Encouraged by declining inflation, the European Central Bank is anticipated to set the stage for its first interest rate reduction in June on Thursday by placing borrowing rates on hold for the final time.
 
The Frankfurt-based organisation hasn't raised its main interest rates since October 2023, which comes after an extraordinary run of increases meant to cool the rapidly rising inflation.
 
Following the meeting last month, ECB President Christine Lagarde stated that members of the governing council were not "sufficiently confident" about inflation yet to contemplate easing the restrictions.
 
Since then, the argument for rate cuts has been stronger, as the eurozone's inflation rate unexpectedly dropped to 2.4 percent in March, putting the ECB's two-percent target within reach.
 
However, given that ECB officials have stated repeatedly that they are expecting data that won't be available until their meeting on June 6, a change of direction as early as this week appears extremely improbable.
 
Reiterating her statement from late March, "We will know a bit more by April and a lot more by June," Lagarde specifically mentioned figures on wage increases in the eurozone.
 
The European Central Bank (ECB) will provide new estimates for inflation and economic growth in June.
 
Carsten Brzeski, an economist at ING bank, said that Thursday's ECB meeting "looks like the prelude to yet another turning point for monetary policy in the eurozone: final stop before the cut".
 
The faltering economy
With Russia's conflict in Ukraine and supply interruptions caused by the pandemic, the European Central Bank (ECB) has aggressively hiked its benchmark deposit rate, which is presently at a record four percent.
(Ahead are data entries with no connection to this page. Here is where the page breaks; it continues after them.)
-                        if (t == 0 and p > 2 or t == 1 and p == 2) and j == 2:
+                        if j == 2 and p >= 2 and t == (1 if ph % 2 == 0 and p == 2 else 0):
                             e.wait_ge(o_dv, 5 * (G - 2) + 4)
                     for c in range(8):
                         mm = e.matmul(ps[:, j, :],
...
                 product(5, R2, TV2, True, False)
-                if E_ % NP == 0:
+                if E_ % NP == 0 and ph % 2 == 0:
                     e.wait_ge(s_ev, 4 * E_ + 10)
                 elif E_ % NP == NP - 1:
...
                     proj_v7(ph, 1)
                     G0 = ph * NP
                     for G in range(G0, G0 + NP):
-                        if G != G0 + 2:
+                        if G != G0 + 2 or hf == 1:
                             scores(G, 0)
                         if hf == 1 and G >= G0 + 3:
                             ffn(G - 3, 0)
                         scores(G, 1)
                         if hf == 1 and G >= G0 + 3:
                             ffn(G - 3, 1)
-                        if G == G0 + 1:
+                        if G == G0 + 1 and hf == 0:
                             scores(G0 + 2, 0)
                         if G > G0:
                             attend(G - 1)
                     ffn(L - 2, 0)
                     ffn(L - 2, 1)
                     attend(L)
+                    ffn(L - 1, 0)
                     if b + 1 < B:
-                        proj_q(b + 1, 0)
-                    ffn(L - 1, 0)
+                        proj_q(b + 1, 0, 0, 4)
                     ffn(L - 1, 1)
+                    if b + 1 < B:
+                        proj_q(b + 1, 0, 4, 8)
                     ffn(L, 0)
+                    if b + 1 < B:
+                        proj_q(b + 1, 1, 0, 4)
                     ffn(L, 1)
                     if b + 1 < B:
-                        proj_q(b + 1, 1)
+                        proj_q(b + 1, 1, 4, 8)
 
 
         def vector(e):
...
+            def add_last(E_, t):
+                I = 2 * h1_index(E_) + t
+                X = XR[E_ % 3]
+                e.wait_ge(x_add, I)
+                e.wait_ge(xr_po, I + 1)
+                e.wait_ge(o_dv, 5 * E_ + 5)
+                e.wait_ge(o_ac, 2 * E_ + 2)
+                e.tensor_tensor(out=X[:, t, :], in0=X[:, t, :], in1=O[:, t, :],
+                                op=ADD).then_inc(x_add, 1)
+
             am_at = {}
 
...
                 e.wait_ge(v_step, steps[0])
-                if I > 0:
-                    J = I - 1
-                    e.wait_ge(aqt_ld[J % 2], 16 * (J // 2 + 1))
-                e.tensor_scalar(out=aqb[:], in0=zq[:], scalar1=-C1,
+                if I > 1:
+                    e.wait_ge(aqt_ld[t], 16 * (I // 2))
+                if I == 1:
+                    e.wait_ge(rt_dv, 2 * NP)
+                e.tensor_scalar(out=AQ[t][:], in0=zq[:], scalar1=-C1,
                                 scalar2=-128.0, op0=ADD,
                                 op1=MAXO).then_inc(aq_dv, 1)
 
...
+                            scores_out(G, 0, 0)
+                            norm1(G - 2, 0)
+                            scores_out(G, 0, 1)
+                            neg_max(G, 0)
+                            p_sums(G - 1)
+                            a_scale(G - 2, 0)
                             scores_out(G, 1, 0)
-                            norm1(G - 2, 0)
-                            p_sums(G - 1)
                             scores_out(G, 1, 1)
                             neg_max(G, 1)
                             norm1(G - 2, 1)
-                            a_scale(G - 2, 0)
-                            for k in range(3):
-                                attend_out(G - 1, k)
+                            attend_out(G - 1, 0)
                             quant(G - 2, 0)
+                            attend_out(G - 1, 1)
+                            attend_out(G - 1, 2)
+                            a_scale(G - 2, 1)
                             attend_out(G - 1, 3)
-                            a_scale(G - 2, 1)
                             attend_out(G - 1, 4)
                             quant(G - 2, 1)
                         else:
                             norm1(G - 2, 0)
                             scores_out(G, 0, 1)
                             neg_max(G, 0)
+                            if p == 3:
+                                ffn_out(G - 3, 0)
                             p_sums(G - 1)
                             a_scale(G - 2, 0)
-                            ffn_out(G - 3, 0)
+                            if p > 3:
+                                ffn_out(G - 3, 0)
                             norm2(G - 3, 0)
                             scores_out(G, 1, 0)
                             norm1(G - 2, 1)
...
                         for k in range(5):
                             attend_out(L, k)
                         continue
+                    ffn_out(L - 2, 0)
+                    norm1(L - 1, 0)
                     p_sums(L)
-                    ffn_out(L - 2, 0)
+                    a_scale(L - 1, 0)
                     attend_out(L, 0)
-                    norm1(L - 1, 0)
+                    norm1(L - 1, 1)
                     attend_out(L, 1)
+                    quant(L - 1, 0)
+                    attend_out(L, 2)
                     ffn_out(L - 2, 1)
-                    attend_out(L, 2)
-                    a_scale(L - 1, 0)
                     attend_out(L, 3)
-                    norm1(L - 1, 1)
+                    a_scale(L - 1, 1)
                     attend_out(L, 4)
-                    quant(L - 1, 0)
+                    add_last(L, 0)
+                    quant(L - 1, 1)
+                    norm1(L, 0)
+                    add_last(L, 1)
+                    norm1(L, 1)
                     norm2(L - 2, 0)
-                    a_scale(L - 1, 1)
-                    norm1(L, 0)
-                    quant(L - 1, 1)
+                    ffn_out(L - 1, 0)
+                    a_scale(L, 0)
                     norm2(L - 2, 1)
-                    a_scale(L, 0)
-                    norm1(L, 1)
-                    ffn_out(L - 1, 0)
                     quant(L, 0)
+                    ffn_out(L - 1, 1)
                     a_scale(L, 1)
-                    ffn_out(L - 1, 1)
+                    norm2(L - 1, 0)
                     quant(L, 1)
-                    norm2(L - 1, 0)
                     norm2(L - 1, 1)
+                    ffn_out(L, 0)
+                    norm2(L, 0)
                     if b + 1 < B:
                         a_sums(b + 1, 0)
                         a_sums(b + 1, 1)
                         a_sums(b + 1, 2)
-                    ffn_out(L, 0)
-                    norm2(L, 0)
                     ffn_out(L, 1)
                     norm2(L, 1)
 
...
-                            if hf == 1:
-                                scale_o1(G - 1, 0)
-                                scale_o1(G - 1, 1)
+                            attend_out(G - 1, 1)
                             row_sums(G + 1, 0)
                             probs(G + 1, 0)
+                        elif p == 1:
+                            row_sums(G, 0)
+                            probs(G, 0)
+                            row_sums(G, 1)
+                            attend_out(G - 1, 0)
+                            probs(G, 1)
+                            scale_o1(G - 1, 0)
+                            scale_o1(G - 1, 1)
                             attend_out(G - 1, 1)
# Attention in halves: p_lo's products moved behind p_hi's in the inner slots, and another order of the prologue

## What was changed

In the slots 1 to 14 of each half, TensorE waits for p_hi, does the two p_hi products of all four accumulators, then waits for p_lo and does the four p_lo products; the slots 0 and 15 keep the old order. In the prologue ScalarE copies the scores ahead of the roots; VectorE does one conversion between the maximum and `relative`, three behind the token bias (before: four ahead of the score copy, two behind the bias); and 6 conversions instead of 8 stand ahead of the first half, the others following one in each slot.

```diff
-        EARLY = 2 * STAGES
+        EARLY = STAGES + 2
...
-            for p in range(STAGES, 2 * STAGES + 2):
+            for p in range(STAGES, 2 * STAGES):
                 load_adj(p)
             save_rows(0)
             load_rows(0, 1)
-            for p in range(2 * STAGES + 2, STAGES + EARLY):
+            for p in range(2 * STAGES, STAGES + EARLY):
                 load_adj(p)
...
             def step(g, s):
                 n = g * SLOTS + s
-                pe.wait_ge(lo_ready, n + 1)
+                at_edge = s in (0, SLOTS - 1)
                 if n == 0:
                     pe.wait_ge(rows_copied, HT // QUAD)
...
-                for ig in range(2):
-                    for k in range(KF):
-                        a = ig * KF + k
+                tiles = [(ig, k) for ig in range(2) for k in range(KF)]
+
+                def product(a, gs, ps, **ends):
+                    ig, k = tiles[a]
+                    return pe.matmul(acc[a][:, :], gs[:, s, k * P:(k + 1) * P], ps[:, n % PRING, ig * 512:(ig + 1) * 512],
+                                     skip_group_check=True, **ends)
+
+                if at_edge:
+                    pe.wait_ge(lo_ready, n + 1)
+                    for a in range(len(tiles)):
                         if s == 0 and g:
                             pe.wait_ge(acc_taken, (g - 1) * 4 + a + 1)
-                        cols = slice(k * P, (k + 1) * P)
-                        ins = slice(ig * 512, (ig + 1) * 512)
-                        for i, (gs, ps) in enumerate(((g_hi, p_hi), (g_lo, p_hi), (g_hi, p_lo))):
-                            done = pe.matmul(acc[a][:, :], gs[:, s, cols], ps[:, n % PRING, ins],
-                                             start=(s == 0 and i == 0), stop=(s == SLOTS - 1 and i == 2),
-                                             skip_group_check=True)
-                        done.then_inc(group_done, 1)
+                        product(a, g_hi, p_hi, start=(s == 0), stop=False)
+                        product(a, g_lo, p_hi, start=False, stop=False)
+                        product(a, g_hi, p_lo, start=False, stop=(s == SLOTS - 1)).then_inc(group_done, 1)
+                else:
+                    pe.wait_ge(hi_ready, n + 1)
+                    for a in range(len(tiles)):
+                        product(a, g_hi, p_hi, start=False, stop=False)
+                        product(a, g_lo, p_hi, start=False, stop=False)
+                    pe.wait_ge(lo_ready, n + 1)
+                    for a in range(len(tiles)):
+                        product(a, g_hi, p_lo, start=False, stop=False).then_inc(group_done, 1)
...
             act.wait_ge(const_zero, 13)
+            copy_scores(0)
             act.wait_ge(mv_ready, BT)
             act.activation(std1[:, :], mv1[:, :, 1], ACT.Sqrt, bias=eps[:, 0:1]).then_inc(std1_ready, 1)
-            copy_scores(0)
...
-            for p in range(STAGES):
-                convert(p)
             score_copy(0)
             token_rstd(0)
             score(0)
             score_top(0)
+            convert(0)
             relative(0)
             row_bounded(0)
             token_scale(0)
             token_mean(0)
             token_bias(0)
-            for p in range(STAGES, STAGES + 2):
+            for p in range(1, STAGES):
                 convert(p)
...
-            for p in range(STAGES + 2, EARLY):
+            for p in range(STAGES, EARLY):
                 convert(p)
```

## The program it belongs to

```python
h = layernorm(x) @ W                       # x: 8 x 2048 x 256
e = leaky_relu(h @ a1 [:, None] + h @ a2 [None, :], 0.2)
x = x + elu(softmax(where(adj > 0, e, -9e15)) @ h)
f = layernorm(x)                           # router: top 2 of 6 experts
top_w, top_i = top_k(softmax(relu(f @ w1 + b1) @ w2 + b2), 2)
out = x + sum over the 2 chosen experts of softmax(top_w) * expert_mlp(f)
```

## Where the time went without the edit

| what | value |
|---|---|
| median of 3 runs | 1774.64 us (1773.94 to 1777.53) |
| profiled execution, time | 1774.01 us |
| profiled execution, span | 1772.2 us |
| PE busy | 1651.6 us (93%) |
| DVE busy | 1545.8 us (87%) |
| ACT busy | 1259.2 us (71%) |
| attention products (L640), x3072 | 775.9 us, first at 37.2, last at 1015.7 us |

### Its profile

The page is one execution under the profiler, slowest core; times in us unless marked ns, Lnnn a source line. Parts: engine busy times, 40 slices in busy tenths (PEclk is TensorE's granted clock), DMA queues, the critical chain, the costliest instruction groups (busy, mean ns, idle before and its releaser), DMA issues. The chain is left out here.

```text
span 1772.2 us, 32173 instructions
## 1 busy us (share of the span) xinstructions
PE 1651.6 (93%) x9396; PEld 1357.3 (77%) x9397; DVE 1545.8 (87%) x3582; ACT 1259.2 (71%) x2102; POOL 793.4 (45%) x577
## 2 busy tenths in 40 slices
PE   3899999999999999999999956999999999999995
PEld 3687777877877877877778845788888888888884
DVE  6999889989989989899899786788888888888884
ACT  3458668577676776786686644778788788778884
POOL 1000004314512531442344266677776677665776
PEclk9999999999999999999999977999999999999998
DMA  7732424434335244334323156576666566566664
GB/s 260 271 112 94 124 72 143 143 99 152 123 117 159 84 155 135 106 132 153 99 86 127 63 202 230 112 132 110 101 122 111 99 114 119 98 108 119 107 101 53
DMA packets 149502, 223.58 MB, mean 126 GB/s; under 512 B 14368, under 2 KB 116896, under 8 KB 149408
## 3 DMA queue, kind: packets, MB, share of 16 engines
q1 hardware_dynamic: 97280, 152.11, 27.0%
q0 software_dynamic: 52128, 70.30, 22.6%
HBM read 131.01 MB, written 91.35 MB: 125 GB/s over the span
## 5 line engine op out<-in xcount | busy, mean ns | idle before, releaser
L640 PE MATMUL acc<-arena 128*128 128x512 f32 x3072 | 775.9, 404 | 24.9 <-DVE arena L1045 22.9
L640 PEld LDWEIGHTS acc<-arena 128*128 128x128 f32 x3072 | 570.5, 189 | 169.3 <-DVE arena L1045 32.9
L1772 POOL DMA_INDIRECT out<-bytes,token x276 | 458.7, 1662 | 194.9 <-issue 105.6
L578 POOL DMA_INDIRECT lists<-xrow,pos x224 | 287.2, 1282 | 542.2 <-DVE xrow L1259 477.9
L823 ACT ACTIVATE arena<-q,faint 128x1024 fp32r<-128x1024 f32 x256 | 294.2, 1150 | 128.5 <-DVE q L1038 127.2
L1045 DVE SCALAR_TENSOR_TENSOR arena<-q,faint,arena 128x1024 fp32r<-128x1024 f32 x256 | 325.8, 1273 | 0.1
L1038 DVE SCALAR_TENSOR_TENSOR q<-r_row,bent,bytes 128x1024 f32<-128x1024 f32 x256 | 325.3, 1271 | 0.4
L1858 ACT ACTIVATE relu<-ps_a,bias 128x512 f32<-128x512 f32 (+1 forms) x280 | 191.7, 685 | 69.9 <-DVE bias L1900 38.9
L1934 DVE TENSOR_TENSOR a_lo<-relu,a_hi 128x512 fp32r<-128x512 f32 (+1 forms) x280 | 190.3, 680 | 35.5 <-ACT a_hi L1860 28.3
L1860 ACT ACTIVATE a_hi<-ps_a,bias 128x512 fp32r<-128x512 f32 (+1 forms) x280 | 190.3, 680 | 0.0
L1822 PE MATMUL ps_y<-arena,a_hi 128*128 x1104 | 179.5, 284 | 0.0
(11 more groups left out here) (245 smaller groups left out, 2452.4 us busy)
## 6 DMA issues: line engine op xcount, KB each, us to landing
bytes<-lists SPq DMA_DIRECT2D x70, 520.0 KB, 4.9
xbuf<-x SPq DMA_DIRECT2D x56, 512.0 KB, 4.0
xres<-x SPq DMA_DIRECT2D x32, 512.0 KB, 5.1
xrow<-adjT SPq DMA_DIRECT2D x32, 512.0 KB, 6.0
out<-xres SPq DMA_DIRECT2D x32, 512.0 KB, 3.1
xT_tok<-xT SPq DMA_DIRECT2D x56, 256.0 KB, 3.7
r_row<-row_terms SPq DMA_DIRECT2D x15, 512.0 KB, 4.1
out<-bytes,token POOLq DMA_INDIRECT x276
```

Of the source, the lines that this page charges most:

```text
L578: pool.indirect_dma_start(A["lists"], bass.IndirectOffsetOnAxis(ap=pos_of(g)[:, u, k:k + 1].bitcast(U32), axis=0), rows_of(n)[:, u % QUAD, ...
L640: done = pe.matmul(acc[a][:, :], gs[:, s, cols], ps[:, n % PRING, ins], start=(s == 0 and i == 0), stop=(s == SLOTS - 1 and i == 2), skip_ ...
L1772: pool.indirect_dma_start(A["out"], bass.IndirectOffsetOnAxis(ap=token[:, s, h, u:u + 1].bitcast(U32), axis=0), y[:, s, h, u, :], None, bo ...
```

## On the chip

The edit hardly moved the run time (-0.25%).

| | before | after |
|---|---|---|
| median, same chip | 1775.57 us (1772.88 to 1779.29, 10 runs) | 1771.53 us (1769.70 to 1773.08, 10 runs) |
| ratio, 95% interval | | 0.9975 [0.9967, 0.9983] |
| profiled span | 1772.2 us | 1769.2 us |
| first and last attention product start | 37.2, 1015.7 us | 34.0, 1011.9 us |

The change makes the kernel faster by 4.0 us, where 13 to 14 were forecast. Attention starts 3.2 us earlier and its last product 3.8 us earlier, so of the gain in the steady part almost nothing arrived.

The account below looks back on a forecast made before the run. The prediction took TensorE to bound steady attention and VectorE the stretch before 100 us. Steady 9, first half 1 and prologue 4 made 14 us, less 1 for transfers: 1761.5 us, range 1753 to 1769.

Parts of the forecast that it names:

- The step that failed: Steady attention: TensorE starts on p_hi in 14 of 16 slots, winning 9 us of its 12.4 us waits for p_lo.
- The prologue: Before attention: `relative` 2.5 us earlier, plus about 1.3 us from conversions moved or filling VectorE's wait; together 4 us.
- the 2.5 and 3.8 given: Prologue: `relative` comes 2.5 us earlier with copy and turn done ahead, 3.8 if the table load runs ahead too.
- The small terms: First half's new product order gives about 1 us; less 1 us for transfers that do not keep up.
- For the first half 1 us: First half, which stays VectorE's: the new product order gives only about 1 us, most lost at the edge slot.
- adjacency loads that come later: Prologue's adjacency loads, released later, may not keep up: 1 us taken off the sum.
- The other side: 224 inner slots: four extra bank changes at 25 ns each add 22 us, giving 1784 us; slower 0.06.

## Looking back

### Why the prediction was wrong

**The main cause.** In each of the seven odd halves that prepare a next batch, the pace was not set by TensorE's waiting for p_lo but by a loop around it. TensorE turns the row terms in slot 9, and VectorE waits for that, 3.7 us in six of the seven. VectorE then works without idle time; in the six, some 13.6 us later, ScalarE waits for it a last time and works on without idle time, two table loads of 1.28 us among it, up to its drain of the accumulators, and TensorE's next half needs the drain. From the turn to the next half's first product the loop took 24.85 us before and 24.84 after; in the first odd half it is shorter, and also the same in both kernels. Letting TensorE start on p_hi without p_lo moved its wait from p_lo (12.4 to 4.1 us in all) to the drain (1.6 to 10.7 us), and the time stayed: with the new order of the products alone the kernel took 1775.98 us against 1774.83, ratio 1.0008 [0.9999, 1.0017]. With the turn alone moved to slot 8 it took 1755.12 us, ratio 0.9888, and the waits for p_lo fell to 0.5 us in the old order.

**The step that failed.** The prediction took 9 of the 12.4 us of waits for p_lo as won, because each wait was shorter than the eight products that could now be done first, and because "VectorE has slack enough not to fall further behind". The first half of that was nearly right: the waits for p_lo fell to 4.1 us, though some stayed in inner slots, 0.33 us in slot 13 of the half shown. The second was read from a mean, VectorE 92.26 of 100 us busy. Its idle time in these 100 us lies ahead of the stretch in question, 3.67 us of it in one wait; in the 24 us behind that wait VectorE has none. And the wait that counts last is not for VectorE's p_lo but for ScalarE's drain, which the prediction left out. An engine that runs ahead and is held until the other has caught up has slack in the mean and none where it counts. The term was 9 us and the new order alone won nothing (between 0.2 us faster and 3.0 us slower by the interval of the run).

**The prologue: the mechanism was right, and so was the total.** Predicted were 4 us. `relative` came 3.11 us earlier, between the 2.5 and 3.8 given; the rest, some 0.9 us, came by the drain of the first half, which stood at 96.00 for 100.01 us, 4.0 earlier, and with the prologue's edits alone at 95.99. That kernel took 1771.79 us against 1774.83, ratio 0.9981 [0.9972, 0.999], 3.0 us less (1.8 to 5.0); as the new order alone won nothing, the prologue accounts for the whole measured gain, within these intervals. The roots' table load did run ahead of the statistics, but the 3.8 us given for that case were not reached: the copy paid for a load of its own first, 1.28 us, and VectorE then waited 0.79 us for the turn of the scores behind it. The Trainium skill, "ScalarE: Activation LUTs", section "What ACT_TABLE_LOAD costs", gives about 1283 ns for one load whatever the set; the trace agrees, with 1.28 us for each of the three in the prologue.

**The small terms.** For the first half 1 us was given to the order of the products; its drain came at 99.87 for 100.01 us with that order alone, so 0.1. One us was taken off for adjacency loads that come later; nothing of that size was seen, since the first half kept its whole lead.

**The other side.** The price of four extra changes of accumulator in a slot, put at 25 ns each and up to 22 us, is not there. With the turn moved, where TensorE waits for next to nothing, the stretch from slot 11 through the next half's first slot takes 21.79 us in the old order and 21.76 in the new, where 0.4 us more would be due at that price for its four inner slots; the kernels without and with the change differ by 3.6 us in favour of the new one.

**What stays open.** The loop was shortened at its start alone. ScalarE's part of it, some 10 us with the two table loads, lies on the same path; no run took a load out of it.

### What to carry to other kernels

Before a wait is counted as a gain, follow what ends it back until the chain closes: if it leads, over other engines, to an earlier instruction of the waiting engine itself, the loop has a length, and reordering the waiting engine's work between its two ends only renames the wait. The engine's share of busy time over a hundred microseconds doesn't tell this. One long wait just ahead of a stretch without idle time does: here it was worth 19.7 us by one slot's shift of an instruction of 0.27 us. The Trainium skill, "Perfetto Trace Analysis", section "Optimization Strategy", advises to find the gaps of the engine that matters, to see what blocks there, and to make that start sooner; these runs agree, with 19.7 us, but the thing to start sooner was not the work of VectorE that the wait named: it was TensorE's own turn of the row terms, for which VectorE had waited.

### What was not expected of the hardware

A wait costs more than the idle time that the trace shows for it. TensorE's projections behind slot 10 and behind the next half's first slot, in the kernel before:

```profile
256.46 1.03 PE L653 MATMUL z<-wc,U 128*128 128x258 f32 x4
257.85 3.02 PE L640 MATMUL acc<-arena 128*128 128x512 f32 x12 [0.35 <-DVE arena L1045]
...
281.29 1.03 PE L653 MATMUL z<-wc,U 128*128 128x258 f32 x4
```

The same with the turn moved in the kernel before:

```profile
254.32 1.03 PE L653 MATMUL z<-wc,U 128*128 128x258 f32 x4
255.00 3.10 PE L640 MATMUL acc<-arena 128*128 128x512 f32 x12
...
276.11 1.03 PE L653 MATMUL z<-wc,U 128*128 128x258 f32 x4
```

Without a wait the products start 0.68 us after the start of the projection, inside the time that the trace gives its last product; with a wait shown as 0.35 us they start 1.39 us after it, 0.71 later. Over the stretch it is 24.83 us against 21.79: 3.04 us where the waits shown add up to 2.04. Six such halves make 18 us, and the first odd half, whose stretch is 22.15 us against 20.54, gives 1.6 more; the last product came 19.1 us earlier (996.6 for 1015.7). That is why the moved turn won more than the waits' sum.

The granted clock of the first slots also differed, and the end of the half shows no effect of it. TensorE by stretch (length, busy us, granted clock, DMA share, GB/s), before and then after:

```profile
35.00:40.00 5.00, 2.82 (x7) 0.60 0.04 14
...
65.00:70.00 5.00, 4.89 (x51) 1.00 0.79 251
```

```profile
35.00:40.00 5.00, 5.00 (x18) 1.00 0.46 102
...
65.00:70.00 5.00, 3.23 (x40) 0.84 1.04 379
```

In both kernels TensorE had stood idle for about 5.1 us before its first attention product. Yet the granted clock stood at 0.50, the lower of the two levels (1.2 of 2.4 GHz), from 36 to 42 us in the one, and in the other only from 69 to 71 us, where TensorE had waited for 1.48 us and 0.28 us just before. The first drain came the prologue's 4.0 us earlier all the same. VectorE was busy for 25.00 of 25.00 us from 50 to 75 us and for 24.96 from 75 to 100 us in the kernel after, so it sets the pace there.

This move was made in an effort to control consumer costs.
 
The ECB now expects eurozone inflation, which peaked at more than 10% in late 2022, to return to goal in 2025 after declining gradually in recent months.
 
However, the eurozone economy has suffered as a result of the rising borrowing rates, which have reduced demand as firms and families feel the pinch of higher-priced loans and mortgages.
Due in large part to weak performance in Germany, its largest economy, the 20-nation currency union just managed to stave off recession in the second half of 2023.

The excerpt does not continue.